=== Problem details ===
Word for word, repeat all of the entries below.

=== Collected data entries ===
◆ ◆ ◆
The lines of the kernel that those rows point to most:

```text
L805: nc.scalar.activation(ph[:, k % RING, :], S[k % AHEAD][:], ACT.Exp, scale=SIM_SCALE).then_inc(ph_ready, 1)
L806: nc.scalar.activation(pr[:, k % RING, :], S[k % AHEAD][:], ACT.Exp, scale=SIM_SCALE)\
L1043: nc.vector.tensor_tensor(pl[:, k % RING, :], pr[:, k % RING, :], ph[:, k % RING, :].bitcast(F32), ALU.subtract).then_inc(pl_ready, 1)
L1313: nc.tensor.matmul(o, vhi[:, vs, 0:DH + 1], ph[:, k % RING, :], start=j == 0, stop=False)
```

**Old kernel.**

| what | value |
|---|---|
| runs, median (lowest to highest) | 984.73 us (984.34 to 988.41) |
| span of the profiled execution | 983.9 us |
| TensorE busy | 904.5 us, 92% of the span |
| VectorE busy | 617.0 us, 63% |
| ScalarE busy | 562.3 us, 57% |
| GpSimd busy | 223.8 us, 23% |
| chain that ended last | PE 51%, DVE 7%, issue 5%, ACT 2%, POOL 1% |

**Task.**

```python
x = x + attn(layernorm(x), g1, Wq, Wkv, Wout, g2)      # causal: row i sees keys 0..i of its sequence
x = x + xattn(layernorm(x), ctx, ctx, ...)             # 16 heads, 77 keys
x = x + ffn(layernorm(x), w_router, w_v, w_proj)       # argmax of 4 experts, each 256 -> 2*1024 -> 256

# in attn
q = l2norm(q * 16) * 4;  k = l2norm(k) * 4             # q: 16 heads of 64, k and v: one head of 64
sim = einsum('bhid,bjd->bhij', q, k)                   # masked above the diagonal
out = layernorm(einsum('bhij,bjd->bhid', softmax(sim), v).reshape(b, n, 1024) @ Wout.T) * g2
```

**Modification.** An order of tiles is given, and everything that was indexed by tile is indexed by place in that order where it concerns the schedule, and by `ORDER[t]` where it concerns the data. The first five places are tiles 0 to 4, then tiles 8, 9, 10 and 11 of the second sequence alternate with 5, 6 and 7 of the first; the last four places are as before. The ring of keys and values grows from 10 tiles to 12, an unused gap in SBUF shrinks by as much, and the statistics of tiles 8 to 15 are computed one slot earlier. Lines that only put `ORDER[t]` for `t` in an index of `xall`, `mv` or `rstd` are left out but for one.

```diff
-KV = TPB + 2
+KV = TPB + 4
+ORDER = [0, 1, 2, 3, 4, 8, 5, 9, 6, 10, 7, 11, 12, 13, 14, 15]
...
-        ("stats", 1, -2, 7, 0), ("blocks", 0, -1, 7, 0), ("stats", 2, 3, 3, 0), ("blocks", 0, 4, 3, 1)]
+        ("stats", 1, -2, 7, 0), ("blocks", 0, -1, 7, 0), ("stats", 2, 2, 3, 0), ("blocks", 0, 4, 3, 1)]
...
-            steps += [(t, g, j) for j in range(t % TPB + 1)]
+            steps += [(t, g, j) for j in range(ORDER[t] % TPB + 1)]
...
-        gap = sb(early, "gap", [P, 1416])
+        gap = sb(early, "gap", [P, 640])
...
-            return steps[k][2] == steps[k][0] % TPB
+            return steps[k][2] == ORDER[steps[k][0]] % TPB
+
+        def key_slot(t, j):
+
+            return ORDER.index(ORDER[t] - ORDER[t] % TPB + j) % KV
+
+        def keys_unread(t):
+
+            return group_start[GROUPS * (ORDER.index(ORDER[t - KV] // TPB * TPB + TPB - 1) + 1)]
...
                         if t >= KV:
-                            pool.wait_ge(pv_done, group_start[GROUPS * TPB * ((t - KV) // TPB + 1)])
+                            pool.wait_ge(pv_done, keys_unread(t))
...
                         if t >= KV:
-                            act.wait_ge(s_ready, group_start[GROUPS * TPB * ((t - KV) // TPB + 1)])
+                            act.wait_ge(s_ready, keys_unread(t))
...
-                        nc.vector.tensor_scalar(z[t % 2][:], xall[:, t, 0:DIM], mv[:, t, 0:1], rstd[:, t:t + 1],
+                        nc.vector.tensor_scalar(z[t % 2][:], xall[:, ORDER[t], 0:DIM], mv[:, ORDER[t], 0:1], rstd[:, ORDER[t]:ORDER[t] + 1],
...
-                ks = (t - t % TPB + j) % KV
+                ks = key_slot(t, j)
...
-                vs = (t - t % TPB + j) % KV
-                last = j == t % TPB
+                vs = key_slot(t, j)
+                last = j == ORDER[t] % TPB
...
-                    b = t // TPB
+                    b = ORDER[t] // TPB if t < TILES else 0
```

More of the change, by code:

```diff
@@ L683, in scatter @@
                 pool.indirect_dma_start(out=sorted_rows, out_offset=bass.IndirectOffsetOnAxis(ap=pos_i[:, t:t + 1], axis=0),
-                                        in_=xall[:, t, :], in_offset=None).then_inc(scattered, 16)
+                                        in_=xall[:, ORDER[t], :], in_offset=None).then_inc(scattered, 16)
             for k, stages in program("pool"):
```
◆ ◆ ◆
=== Answer to the exercise ===
The lines of the kernel that those rows point to most:

```text
L805: nc.scalar.activation(ph[:, k % RING, :], S[k % AHEAD][:], ACT.Exp, scale=SIM_SCALE).then_inc(ph_ready, 1)
L806: nc.scalar.activation(pr[:, k % RING, :], S[k % AHEAD][:], ACT.Exp, scale=SIM_SCALE)\
L1043: nc.vector.tensor_tensor(pl[:, k % RING, :], pr[:, k % RING, :], ph[:, k % RING, :].bitcast(F32), ALU.subtract).then_inc(pl_ready, 1)
L1313: nc.tensor.matmul(o, vhi[:, vs, 0:DH + 1], ph[:, k % RING, :], start=j == 0, stop=False)
```

**Old kernel.**

| what | value |
|---|---|
| runs, median (lowest to highest) | 984.73 us (984.34 to 988.41) |
| span of the profiled execution | 983.9 us |
| TensorE busy | 904.5 us, 92% of the span |
| VectorE busy | 617.0 us, 63% |
| ScalarE busy | 562.3 us, 57% |
| GpSimd busy | 223.8 us, 23% |
| chain that ended last | PE 51%, DVE 7%, issue 5%, ACT 2%, POOL 1% |

**Task.**

```python
x = x + attn(layernorm(x), g1, Wq, Wkv, Wout, g2)      # causal: row i sees keys 0..i of its sequence
x = x + xattn(layernorm(x), ctx, ctx, ...)             # 16 heads, 77 keys
x = x + ffn(layernorm(x), w_router, w_v, w_proj)       # argmax of 4 experts, each 256 -> 2*1024 -> 256

# in attn
q = l2norm(q * 16) * 4;  k = l2norm(k) * 4             # q: 16 heads of 64, k and v: one head of 64
sim = einsum('bhid,bjd->bhij', q, k)                   # masked above the diagonal
out = layernorm(einsum('bhij,bjd->bhid', softmax(sim), v).reshape(b, n, 1024) @ Wout.T) * g2
```

**Modification.** An order of tiles is given, and everything that was indexed by tile is indexed by place in that order where it concerns the schedule, and by `ORDER[t]` where it concerns the data. The first five places are tiles 0 to 4, then tiles 8, 9, 10 and 11 of the second sequence alternate with 5, 6 and 7 of the first; the last four places are as before. The ring of keys and values grows from 10 tiles to 12, an unused gap in SBUF shrinks by as much, and the statistics of tiles 8 to 15 are computed one slot earlier. Lines that only put `ORDER[t]` for `t` in an index of `xall`, `mv` or `rstd` are left out but for one.

```diff
-KV = TPB + 2
+KV = TPB + 4
+ORDER = [0, 1, 2, 3, 4, 8, 5, 9, 6, 10, 7, 11, 12, 13, 14, 15]
...
-        ("stats", 1, -2, 7, 0), ("blocks", 0, -1, 7, 0), ("stats", 2, 3, 3, 0), ("blocks", 0, 4, 3, 1)]
+        ("stats", 1, -2, 7, 0), ("blocks", 0, -1, 7, 0), ("stats", 2, 2, 3, 0), ("blocks", 0, 4, 3, 1)]
...
-            steps += [(t, g, j) for j in range(t % TPB + 1)]
+            steps += [(t, g, j) for j in range(ORDER[t] % TPB + 1)]
...
-        gap = sb(early, "gap", [P, 1416])
+        gap = sb(early, "gap", [P, 640])
...
-            return steps[k][2] == steps[k][0] % TPB
+            return steps[k][2] == ORDER[steps[k][0]] % TPB
+
+        def key_slot(t, j):
+
+            return ORDER.index(ORDER[t] - ORDER[t] % TPB + j) % KV
+
+        def keys_unread(t):
+
+            return group_start[GROUPS * (ORDER.index(ORDER[t - KV] // TPB * TPB + TPB - 1) + 1)]
...
                         if t >= KV:
-                            pool.wait_ge(pv_done, group_start[GROUPS * TPB * ((t - KV) // TPB + 1)])
+                            pool.wait_ge(pv_done, keys_unread(t))
...
                         if t >= KV:
-                            act.wait_ge(s_ready, group_start[GROUPS * TPB * ((t - KV) // TPB + 1)])
+                            act.wait_ge(s_ready, keys_unread(t))
...
-                        nc.vector.tensor_scalar(z[t % 2][:], xall[:, t, 0:DIM], mv[:, t, 0:1], rstd[:, t:t + 1],
+                        nc.vector.tensor_scalar(z[t % 2][:], xall[:, ORDER[t], 0:DIM], mv[:, ORDER[t], 0:1], rstd[:, ORDER[t]:ORDER[t] + 1],
...
-                ks = (t - t % TPB + j) % KV
+                ks = key_slot(t, j)
...
-                vs = (t - t % TPB + j) % KV
-                last = j == t % TPB
+                vs = key_slot(t, j)
+                last = j == ORDER[t] % TPB
...
-                    b = t // TPB
+                    b = ORDER[t] // TPB if t < TILES else 0
```

More of the change, by code:

```diff
@@ L683, in scatter @@
                 pool.indirect_dma_start(out=sorted_rows, out_offset=bass.IndirectOffsetOnAxis(ap=pos_i[:, t:t + 1], axis=0),
-                                        in_=xall[:, t, :], in_offset=None).then_inc(scattered, 16)
+                                        in_=xall[:, ORDER[t], :], in_offset=None).then_inc(scattered, 16)
             for k, stages in program("pool"):
```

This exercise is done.